=== Exercise inputs ===

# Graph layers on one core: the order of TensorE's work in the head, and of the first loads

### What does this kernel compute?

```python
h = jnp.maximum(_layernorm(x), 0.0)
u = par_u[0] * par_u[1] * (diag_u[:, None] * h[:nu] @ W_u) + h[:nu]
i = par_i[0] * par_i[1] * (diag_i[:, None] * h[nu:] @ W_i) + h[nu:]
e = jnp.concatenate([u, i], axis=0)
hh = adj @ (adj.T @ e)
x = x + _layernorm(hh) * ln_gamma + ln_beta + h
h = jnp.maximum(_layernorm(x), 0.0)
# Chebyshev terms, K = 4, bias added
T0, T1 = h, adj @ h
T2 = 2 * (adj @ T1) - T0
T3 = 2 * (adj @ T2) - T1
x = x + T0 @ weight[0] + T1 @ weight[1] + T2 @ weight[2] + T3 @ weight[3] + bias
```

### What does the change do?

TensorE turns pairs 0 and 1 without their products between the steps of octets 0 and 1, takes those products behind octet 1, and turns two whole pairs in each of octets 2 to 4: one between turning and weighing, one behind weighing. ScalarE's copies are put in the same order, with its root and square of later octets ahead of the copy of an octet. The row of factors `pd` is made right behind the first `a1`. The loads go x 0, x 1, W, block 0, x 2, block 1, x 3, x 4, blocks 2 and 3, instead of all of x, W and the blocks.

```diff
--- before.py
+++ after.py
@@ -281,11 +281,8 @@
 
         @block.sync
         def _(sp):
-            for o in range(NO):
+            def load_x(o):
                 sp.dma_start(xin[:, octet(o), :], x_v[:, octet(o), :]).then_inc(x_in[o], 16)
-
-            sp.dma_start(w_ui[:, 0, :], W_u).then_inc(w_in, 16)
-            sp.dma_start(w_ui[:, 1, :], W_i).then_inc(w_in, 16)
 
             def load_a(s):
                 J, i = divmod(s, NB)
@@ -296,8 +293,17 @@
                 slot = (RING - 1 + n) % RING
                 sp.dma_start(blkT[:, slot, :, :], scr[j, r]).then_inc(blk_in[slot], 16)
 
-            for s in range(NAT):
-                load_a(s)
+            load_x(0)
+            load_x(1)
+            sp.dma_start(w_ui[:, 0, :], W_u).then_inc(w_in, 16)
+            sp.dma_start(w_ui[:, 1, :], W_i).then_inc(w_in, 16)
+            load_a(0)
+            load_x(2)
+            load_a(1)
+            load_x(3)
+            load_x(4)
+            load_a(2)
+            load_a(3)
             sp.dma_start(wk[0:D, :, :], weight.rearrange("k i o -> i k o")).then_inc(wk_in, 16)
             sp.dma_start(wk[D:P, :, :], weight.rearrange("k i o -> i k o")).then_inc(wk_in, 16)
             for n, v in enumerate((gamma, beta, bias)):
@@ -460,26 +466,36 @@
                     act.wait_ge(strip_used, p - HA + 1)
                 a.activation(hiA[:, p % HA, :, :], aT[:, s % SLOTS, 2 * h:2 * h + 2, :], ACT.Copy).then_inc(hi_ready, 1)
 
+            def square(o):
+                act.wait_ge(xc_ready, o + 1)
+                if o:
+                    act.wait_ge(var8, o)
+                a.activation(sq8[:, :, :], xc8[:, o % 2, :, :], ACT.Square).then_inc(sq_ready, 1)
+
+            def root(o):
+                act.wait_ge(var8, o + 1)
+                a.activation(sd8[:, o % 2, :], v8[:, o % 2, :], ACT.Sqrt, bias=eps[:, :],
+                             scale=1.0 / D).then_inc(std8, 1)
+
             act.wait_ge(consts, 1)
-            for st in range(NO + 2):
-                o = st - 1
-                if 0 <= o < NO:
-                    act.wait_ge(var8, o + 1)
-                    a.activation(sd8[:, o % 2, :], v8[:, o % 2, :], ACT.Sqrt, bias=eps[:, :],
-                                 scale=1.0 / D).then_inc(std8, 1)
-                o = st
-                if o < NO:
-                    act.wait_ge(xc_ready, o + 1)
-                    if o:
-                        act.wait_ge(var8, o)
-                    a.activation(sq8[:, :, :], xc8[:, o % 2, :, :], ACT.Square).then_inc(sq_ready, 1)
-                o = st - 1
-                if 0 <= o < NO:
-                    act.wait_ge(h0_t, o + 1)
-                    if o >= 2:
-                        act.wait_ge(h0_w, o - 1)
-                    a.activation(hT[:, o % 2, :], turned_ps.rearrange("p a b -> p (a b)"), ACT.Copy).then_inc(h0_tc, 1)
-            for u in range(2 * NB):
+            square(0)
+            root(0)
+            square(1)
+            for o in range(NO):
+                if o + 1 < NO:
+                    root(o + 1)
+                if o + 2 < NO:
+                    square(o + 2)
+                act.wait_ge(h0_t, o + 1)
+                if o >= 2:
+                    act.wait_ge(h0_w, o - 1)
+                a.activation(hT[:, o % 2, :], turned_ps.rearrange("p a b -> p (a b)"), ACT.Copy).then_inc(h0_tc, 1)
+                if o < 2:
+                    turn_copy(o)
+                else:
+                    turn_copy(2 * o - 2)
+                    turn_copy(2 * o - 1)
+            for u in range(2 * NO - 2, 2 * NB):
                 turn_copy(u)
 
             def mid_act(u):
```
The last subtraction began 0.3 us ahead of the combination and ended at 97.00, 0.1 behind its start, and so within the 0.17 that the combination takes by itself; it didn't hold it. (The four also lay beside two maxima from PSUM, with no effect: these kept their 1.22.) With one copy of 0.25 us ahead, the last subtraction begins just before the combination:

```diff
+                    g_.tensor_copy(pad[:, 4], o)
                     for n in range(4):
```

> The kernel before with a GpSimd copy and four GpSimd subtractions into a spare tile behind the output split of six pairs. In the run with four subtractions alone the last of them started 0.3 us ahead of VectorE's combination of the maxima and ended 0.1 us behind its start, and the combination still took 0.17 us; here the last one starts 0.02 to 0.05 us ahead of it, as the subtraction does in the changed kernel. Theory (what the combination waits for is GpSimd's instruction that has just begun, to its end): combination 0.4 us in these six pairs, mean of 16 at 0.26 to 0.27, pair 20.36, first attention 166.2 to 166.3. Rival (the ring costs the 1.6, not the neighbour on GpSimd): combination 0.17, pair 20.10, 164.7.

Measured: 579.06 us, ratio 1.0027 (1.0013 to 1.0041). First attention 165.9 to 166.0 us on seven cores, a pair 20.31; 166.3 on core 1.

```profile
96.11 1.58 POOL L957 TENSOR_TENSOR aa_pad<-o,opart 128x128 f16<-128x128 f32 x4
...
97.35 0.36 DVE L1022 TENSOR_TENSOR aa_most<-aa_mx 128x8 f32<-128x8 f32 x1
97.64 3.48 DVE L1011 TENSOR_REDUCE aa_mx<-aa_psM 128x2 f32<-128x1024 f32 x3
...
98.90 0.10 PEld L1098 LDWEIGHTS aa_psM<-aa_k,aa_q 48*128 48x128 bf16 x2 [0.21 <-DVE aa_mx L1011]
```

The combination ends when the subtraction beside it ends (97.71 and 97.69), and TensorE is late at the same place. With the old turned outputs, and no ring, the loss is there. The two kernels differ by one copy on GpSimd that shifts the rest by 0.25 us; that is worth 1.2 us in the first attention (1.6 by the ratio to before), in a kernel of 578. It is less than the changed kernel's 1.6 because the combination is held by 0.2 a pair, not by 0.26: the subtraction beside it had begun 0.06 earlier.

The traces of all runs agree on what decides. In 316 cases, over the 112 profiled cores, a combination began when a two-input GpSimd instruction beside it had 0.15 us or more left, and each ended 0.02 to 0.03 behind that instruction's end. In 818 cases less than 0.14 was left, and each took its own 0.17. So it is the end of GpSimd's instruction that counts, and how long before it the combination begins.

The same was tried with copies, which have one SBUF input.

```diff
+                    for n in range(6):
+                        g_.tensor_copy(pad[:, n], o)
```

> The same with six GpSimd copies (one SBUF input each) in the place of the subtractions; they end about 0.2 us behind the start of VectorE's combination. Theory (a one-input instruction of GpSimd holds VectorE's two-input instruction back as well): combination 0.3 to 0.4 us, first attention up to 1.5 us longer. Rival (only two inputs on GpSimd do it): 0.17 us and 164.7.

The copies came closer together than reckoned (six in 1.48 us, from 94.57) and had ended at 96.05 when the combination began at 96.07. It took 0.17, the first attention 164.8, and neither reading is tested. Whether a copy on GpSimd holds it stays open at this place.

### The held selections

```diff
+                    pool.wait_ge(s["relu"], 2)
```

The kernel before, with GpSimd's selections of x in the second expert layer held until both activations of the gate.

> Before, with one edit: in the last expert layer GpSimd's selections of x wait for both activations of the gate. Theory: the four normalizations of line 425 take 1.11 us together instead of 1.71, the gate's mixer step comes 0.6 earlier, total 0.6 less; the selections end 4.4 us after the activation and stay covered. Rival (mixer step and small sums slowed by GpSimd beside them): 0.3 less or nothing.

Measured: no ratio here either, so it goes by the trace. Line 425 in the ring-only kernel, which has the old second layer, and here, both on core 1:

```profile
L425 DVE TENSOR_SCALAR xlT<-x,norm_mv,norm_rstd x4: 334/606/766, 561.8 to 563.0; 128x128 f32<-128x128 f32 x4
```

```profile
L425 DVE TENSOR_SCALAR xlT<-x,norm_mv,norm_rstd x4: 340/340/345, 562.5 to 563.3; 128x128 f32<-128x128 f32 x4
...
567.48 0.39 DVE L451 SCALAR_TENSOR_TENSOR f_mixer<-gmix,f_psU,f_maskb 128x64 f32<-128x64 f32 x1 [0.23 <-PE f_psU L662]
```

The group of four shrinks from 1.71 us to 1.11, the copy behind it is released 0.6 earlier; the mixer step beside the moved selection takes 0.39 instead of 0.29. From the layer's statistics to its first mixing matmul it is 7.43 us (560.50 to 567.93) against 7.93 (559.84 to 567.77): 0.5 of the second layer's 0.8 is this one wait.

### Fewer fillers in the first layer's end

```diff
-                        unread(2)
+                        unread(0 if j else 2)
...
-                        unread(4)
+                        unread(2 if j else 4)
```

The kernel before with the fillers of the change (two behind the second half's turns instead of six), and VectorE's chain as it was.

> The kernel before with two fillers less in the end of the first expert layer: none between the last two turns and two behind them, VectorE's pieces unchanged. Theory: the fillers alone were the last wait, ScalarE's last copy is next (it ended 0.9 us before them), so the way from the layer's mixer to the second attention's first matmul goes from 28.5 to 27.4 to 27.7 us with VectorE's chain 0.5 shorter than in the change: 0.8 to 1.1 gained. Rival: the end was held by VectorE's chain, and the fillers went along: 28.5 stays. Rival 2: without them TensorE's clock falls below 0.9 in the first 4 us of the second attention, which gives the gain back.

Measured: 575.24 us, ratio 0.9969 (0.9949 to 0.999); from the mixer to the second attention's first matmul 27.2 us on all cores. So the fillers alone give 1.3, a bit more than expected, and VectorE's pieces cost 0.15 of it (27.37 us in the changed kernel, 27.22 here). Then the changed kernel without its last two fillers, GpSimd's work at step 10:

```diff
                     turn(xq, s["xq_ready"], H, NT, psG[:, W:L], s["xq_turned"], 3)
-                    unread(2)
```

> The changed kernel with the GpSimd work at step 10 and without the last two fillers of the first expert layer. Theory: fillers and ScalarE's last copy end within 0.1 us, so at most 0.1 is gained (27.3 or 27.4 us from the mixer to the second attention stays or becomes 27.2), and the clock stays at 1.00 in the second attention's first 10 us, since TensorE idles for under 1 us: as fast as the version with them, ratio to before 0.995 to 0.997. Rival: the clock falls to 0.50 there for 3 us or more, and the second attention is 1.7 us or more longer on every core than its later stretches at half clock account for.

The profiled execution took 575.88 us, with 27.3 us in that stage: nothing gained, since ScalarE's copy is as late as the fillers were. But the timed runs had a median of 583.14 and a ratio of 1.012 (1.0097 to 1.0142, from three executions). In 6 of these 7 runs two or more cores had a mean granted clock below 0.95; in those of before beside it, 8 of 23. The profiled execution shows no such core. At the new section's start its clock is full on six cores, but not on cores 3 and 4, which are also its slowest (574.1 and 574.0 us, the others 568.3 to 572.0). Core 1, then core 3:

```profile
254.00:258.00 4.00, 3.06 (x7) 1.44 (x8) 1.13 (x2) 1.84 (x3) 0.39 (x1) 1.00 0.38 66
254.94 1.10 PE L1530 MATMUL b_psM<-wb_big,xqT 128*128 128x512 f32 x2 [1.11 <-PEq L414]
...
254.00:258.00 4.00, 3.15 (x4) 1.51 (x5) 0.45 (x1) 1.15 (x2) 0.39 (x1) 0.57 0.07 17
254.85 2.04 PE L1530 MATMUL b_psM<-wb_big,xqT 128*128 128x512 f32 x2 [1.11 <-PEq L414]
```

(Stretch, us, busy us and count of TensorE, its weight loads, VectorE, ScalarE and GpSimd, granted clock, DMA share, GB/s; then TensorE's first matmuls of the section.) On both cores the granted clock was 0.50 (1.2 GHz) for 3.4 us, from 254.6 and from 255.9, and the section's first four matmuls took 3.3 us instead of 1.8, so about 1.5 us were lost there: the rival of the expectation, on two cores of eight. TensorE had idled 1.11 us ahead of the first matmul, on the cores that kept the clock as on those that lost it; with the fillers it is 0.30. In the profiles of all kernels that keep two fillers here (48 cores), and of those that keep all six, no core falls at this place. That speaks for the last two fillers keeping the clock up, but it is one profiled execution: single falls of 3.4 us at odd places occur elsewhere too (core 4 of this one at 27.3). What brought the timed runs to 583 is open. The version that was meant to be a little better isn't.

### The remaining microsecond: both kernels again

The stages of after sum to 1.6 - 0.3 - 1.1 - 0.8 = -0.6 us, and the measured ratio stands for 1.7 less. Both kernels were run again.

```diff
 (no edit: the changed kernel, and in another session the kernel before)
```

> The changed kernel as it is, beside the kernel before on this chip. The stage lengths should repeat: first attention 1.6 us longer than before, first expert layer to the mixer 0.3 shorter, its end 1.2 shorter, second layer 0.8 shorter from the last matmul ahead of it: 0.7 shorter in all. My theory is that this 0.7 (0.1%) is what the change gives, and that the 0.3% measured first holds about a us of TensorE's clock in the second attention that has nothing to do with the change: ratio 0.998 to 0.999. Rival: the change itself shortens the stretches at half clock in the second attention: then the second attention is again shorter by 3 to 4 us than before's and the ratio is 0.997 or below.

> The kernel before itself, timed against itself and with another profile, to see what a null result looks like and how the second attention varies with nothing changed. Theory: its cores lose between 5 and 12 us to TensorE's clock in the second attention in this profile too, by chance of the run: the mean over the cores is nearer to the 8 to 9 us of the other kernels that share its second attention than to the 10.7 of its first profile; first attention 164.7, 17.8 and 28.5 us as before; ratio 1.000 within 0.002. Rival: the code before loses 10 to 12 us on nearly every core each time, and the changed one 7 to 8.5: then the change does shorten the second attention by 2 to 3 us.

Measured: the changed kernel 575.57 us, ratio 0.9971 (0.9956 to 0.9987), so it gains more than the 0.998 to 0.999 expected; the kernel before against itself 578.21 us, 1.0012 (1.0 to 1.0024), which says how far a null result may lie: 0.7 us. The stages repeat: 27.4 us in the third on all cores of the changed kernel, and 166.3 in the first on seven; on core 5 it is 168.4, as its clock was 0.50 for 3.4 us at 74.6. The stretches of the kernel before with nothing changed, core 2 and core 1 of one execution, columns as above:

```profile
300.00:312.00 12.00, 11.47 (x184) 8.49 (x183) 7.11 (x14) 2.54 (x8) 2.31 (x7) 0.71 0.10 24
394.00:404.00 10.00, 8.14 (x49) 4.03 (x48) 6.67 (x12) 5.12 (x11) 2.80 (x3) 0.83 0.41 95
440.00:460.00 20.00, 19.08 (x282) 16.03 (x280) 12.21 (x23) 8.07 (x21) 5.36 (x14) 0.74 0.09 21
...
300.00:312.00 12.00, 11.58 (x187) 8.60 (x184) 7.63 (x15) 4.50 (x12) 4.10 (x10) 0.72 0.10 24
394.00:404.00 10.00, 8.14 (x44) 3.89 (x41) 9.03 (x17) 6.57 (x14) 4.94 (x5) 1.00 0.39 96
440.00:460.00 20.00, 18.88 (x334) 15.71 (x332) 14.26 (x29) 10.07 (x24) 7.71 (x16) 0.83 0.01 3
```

===

### Goal of the exercise
Take from the listing above each line containing "when".

### Written solution
The combination ends when the subtraction beside it ends (97.71 and 97.69), and TensorE is late at the same place. With the old turned outputs, and no ring, the loss is there. The two kernels differ by one copy on GpSimd that shifts the rest by 0.25 us; that is worth 1.2 us in the first attention (1.6 by the ratio to before), in a kernel of 578. It is less than the changed kernel's 1.6 because the combination is held by 0.2 a pair, not by 0.26: the subtraction beside it had begun 0.06 earlier.
The traces of all runs agree on what decides. In 316 cases, over the 112 profiled cores, a combination began when a two-input GpSimd instruction beside it had 0.15 us or more left, and each ended 0.02 to 0.03 behind that instruction's end. In 818 cases less than 0.14 was left, and each took its own 0.17. So it is the end of GpSimd's instruction that counts, and how long before it the combination begins.
The copies came closer together than reckoned (six in 1.48 us, from 94.57) and had ended at 96.05 when the combination began at 96.07. It took 0.17, the first attention 164.8, and neither reading is tested. Whether a copy on GpSimd holds it stays open at this place.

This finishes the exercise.